*** Opening of EXERCISE MATERIAL ***

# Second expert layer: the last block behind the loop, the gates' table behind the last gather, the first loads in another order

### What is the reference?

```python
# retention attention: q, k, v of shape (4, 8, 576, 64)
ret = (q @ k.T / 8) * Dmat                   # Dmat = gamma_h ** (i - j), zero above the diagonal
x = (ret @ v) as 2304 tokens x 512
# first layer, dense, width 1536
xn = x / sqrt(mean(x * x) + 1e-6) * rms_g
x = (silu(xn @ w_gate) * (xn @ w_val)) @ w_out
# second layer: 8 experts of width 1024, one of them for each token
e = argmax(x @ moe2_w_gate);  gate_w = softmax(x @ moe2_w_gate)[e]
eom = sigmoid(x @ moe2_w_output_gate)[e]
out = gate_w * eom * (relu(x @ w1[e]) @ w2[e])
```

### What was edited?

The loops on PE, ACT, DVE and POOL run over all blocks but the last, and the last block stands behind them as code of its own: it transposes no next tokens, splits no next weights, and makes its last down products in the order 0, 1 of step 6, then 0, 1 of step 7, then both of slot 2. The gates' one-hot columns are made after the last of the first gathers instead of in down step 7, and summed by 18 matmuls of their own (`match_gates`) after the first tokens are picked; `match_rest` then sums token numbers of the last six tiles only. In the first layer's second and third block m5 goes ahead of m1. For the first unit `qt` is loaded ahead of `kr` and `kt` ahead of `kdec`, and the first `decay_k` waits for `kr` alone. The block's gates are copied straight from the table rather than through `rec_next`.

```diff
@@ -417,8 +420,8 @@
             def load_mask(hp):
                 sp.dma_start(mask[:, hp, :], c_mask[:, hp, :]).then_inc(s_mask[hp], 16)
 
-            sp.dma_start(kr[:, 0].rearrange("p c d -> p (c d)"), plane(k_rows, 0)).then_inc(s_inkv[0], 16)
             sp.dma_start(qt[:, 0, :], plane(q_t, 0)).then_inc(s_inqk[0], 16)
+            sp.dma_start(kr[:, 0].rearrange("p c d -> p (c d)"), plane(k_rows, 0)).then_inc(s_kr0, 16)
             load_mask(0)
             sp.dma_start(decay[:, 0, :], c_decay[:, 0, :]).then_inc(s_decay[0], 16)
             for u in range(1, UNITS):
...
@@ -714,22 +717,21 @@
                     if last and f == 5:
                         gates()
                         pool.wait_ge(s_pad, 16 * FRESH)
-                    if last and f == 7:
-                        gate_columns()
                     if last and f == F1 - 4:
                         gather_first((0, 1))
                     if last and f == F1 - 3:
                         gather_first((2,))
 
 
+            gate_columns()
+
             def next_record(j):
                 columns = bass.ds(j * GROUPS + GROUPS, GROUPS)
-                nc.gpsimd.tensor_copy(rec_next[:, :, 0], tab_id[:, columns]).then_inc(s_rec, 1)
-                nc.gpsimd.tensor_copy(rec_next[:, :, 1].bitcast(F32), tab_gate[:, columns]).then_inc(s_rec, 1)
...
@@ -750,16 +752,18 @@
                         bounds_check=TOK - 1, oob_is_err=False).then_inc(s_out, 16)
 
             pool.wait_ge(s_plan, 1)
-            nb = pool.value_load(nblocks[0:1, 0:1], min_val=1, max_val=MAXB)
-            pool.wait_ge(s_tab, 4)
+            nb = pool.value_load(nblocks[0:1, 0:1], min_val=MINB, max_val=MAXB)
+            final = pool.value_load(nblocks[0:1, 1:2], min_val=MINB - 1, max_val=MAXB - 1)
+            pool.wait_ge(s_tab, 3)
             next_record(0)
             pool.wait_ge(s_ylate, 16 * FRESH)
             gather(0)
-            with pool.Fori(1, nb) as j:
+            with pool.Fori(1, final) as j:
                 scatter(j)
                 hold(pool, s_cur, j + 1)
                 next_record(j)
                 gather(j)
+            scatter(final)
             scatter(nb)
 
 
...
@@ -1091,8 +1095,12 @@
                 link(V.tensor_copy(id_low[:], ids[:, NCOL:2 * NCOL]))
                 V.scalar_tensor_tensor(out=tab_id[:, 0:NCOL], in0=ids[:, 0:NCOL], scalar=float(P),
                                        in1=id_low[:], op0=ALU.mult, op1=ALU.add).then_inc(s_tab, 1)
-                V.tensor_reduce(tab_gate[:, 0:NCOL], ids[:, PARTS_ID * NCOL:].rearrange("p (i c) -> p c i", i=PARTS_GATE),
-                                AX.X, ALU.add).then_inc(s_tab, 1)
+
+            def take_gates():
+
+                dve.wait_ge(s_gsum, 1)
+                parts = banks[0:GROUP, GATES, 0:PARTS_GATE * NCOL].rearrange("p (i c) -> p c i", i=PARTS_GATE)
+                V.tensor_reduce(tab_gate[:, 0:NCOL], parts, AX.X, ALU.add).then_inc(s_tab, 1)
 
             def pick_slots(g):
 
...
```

*** Close of EXERCISE MATERIAL ***

WHAT TO DO :: Transcribe the material above in its entirety, precisely as written.

COMPLETED EXERCISE ::
# Second expert layer: the last block behind the loop, the gates' table behind the last gather, the first loads in another order

### What is the reference?

```python
# retention attention: q, k, v of shape (4, 8, 576, 64)
ret = (q @ k.T / 8) * Dmat                   # Dmat = gamma_h ** (i - j), zero above the diagonal
x = (ret @ v) as 2304 tokens x 512
# first layer, dense, width 1536
xn = x / sqrt(mean(x * x) + 1e-6) * rms_g
x = (silu(xn @ w_gate) * (xn @ w_val)) @ w_out
# second layer: 8 experts of width 1024, one of them for each token
e = argmax(x @ moe2_w_gate);  gate_w = softmax(x @ moe2_w_gate)[e]
eom = sigmoid(x @ moe2_w_output_gate)[e]
out = gate_w * eom * (relu(x @ w1[e]) @ w2[e])
```

### What was edited?

The loops on PE, ACT, DVE and POOL run over all blocks but the last, and the last block stands behind them as code of its own: it transposes no next tokens, splits no next weights, and makes its last down products in the order 0, 1 of step 6, then 0, 1 of step 7, then both of slot 2. The gates' one-hot columns are made after the last of the first gathers instead of in down step 7, and summed by 18 matmuls of their own (`match_gates`) after the first tokens are picked; `match_rest` then sums token numbers of the last six tiles only. In the first layer's second and third block m5 goes ahead of m1. For the first unit `qt` is loaded ahead of `kr` and `kt` ahead of `kdec`, and the first `decay_k` waits for `kr` alone. The block's gates are copied straight from the table rather than through `rec_next`.

```diff
@@ -417,8 +420,8 @@
             def load_mask(hp):
                 sp.dma_start(mask[:, hp, :], c_mask[:, hp, :]).then_inc(s_mask[hp], 16)
 
-            sp.dma_start(kr[:, 0].rearrange("p c d -> p (c d)"), plane(k_rows, 0)).then_inc(s_inkv[0], 16)
             sp.dma_start(qt[:, 0, :], plane(q_t, 0)).then_inc(s_inqk[0], 16)
+            sp.dma_start(kr[:, 0].rearrange("p c d -> p (c d)"), plane(k_rows, 0)).then_inc(s_kr0, 16)
             load_mask(0)
             sp.dma_start(decay[:, 0, :], c_decay[:, 0, :]).then_inc(s_decay[0], 16)
             for u in range(1, UNITS):
...
@@ -714,22 +717,21 @@
                     if last and f == 5:
                         gates()
                         pool.wait_ge(s_pad, 16 * FRESH)
-                    if last and f == 7:
-                        gate_columns()
                     if last and f == F1 - 4:
                         gather_first((0, 1))
                     if last and f == F1 - 3:
                         gather_first((2,))
 
 
+            gate_columns()
+
             def next_record(j):
                 columns = bass.ds(j * GROUPS + GROUPS, GROUPS)
-                nc.gpsimd.tensor_copy(rec_next[:, :, 0], tab_id[:, columns]).then_inc(s_rec, 1)
-                nc.gpsimd.tensor_copy(rec_next[:, :, 1].bitcast(F32), tab_gate[:, columns]).then_inc(s_rec, 1)
...
@@ -750,16 +752,18 @@
                         bounds_check=TOK - 1, oob_is_err=False).then_inc(s_out, 16)
 
             pool.wait_ge(s_plan, 1)
-            nb = pool.value_load(nblocks[0:1, 0:1], min_val=1, max_val=MAXB)
-            pool.wait_ge(s_tab, 4)
+            nb = pool.value_load(nblocks[0:1, 0:1], min_val=MINB, max_val=MAXB)
+            final = pool.value_load(nblocks[0:1, 1:2], min_val=MINB - 1, max_val=MAXB - 1)
+            pool.wait_ge(s_tab, 3)
             next_record(0)
             pool.wait_ge(s_ylate, 16 * FRESH)
             gather(0)
-            with pool.Fori(1, nb) as j:
+            with pool.Fori(1, final) as j:
                 scatter(j)
                 hold(pool, s_cur, j + 1)
                 next_record(j)
                 gather(j)
+            scatter(final)
             scatter(nb)
 
 
...
@@ -1091,8 +1095,12 @@
                 link(V.tensor_copy(id_low[:], ids[:, NCOL:2 * NCOL]))
                 V.scalar_tensor_tensor(out=tab_id[:, 0:NCOL], in0=ids[:, 0:NCOL], scalar=float(P),
                                        in1=id_low[:], op0=ALU.mult, op1=ALU.add).then_inc(s_tab, 1)
-                V.tensor_reduce(tab_gate[:, 0:NCOL], ids[:, PARTS_ID * NCOL:].rearrange("p (i c) -> p c i", i=PARTS_GATE),
-                                AX.X, ALU.add).then_inc(s_tab, 1)
+
+            def take_gates():
+
+                dve.wait_ge(s_gsum, 1)
+                parts = banks[0:GROUP, GATES, 0:PARTS_GATE * NCOL].rearrange("p (i c) -> p c i", i=PARTS_GATE)
+                V.tensor_reduce(tab_gate[:, 0:NCOL], parts, AX.X, ALU.add).then_inc(s_tab, 1)
 
             def pick_slots(g):
 
...
```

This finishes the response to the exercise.